--- Supplied information ---

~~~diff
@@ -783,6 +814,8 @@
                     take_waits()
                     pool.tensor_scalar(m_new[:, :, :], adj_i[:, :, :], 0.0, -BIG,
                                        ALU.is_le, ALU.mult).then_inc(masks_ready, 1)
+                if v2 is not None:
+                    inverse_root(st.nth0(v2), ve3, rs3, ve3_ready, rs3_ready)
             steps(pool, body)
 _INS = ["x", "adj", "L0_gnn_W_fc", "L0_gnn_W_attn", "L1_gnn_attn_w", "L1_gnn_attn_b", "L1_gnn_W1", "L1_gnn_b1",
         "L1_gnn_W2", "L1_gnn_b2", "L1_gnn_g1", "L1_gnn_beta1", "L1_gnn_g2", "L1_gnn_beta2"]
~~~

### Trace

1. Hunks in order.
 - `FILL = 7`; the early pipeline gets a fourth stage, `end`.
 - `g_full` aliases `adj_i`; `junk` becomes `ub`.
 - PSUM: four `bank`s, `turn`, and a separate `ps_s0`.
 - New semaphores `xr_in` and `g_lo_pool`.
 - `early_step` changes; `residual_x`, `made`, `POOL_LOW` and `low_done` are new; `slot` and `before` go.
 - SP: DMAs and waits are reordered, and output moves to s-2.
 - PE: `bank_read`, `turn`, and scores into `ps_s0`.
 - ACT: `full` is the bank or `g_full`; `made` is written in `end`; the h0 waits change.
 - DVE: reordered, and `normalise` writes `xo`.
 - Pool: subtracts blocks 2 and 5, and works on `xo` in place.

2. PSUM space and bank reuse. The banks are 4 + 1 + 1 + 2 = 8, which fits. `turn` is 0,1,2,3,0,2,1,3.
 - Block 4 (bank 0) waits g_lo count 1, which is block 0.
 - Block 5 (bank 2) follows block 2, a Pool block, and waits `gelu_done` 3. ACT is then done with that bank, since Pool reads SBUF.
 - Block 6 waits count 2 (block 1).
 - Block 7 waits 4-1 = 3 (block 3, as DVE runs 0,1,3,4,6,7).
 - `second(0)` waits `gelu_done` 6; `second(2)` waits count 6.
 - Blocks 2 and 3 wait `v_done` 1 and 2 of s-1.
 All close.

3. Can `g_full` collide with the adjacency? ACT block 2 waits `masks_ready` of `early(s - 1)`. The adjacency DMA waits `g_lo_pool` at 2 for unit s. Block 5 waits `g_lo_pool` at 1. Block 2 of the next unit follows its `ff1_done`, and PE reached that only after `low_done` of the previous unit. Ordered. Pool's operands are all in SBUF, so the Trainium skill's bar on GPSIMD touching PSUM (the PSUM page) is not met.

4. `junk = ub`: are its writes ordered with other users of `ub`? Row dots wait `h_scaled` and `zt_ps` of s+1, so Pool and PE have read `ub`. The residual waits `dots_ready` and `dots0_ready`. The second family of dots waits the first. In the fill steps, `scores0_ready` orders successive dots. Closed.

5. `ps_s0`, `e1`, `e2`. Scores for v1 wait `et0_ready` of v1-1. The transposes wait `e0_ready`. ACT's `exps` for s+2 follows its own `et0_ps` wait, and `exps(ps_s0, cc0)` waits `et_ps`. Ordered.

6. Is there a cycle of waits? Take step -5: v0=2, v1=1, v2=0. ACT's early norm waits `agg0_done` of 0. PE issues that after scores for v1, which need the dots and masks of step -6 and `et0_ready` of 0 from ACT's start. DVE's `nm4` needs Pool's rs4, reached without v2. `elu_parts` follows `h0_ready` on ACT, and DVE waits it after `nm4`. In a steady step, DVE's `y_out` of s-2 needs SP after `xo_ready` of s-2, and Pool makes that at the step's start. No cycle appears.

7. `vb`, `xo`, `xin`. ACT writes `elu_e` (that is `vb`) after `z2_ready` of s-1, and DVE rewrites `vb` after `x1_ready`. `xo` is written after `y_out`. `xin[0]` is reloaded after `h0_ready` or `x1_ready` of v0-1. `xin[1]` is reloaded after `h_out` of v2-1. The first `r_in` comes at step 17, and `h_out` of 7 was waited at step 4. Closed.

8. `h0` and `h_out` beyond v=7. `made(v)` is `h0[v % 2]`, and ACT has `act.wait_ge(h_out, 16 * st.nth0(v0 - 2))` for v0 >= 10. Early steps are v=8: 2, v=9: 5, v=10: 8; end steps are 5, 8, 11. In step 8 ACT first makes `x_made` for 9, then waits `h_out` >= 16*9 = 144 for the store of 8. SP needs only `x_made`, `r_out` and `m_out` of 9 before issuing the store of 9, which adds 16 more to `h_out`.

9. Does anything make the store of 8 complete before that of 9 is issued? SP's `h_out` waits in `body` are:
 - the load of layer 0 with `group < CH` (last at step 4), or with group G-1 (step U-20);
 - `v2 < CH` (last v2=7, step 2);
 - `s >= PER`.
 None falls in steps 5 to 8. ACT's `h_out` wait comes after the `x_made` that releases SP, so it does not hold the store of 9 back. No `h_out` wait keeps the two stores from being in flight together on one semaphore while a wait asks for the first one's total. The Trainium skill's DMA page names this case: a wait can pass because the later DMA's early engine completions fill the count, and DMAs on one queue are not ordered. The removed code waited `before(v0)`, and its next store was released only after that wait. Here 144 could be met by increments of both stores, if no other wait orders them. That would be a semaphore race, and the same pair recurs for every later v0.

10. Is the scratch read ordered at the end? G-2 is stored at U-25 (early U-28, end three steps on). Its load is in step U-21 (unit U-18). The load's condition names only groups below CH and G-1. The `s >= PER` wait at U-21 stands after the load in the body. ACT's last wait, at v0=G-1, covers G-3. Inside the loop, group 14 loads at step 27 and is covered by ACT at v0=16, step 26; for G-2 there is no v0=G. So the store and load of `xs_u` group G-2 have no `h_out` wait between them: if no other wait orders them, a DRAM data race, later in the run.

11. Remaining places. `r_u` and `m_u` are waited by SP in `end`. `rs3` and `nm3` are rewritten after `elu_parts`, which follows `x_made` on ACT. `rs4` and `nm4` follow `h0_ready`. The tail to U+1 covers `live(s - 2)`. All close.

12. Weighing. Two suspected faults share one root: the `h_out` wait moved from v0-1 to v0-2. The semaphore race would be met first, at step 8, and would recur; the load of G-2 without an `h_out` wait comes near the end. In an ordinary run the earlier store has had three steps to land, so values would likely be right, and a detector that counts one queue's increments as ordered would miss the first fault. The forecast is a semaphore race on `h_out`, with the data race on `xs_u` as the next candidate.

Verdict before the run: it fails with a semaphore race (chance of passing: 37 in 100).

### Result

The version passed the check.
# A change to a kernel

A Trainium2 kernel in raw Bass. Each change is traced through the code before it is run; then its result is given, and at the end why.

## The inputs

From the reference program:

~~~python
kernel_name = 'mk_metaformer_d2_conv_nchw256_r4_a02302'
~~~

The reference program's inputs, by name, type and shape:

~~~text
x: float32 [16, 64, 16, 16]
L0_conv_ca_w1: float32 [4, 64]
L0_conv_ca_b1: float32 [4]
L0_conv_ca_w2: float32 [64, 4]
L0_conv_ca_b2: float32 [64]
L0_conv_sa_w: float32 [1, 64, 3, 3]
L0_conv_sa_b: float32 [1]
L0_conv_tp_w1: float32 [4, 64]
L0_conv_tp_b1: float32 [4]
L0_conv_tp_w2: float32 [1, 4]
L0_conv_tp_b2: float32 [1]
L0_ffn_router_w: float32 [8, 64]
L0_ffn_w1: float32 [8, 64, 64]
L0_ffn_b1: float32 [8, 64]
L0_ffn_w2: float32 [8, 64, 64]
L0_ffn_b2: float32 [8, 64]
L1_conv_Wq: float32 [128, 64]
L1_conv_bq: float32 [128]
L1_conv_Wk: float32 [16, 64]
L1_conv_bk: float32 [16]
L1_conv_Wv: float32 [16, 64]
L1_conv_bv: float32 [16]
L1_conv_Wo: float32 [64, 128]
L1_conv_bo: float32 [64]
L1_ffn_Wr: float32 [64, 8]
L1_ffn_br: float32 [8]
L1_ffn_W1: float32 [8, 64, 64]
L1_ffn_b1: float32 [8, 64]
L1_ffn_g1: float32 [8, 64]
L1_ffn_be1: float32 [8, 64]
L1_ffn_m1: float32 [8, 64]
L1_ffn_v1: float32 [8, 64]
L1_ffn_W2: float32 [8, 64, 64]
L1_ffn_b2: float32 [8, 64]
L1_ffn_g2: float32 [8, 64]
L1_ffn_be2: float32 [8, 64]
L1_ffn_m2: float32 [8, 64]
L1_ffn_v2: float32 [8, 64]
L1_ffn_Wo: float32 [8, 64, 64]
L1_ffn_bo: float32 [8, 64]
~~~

---
--- Supplied information ---

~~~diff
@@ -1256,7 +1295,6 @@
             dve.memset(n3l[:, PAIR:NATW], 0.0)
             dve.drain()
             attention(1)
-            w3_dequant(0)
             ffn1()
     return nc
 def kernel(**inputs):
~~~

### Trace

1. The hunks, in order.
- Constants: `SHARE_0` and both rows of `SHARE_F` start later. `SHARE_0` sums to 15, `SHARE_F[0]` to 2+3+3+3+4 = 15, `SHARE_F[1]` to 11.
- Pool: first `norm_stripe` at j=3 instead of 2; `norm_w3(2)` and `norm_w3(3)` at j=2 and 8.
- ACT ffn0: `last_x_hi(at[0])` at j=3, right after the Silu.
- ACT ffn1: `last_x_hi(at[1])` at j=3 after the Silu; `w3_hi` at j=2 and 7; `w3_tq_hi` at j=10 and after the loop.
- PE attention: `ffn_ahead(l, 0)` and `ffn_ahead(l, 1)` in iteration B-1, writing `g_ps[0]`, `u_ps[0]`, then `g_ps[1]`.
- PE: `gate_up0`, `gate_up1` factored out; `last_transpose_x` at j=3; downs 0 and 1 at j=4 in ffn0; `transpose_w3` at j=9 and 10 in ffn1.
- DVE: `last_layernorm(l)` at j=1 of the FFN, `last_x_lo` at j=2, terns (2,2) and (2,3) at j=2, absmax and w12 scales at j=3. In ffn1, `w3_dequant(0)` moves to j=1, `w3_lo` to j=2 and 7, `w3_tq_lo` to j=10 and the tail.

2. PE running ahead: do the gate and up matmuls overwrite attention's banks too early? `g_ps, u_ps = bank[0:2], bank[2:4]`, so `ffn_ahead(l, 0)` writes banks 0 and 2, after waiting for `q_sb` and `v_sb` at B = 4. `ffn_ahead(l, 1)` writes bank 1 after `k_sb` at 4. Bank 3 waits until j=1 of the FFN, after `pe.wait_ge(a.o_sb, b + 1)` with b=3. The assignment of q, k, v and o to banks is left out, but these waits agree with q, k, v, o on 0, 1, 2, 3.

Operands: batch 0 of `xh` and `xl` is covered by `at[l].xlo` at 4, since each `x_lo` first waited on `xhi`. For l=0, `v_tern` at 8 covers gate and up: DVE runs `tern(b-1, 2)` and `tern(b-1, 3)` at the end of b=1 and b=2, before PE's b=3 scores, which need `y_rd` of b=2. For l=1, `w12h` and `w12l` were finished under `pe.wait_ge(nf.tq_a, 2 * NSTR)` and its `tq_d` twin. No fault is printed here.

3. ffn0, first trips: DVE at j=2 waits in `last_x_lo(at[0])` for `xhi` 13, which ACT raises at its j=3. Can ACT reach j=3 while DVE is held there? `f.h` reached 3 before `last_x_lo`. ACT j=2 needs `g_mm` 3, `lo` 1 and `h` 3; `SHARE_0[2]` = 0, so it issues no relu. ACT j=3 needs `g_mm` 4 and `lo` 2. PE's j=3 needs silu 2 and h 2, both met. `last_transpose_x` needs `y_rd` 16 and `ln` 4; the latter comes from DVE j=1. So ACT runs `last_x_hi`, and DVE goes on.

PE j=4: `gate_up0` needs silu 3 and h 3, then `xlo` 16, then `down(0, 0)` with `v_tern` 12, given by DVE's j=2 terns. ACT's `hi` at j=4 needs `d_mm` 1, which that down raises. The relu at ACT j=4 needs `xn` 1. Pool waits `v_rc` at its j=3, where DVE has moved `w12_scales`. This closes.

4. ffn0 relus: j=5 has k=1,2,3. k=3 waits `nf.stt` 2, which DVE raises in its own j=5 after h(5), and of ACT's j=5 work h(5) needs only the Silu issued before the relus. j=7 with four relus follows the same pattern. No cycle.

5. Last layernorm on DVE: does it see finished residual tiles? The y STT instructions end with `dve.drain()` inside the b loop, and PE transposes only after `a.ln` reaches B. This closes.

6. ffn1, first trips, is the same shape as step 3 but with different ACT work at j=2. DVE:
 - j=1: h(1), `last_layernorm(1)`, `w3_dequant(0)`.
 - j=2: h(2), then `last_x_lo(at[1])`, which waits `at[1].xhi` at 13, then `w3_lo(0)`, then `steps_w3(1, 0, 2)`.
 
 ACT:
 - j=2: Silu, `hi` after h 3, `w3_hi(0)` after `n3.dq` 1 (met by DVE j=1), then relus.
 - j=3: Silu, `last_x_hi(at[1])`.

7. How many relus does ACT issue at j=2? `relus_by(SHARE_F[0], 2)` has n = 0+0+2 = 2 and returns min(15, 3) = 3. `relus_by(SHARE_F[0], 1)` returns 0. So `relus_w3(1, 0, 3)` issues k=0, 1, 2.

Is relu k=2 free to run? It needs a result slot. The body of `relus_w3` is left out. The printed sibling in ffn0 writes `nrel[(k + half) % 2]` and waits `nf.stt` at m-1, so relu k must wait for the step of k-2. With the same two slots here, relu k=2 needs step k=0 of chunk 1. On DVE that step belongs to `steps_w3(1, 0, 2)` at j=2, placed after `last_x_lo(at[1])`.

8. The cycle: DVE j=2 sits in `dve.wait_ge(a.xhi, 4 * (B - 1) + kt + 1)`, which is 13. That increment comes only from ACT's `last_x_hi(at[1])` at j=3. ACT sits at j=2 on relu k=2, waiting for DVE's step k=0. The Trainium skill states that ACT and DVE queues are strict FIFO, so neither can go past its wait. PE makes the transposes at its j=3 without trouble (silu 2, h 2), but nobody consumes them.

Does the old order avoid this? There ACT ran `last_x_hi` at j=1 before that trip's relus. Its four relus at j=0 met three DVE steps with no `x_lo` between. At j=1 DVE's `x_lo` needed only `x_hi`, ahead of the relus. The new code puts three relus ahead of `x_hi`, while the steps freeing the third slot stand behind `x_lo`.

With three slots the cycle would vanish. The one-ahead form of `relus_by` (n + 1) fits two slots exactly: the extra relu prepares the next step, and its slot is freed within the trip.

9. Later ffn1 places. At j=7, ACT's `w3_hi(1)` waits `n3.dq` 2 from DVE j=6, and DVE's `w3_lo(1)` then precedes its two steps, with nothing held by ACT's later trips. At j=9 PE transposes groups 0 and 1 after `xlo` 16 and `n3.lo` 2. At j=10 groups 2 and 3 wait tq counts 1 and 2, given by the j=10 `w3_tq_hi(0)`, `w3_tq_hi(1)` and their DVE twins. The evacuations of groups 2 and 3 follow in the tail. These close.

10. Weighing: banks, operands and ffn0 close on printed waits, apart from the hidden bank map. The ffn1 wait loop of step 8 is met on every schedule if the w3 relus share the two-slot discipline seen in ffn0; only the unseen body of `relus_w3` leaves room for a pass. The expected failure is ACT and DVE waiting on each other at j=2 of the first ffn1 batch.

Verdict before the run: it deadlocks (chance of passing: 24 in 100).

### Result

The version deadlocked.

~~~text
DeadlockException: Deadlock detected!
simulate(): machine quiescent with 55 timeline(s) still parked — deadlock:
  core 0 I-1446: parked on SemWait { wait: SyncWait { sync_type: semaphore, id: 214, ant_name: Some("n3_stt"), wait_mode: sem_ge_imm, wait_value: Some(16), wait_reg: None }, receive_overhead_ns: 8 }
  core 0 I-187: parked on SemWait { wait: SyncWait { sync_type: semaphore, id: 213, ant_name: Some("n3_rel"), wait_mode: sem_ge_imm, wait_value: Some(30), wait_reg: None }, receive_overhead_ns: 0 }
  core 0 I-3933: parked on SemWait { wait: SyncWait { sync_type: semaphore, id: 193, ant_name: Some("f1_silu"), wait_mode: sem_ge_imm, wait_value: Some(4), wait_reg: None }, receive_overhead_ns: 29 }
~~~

---

Directions:
Please copy out each line in the entries that mentions the string "SBUF".

Solution for this exercise:
 - Block 5 (bank 2) follows block 2, a Pool block, and waits `gelu_done` 3. ACT is then done with that bank, since Pool reads SBUF.
3. Can `g_full` collide with the adjacency? ACT block 2 waits `masks_ready` of `early(s - 1)`. The adjacency DMA waits `g_lo_pool` at 2 for unit s. Block 5 waits `g_lo_pool` at 1. Block 2 of the next unit follows its `ff1_done`, and PE reached that only after `low_done` of the previous unit. Ordered. Pool's operands are all in SBUF, so the Trainium skill's bar on GPSIMD touching PSUM (the PSUM page) is not met.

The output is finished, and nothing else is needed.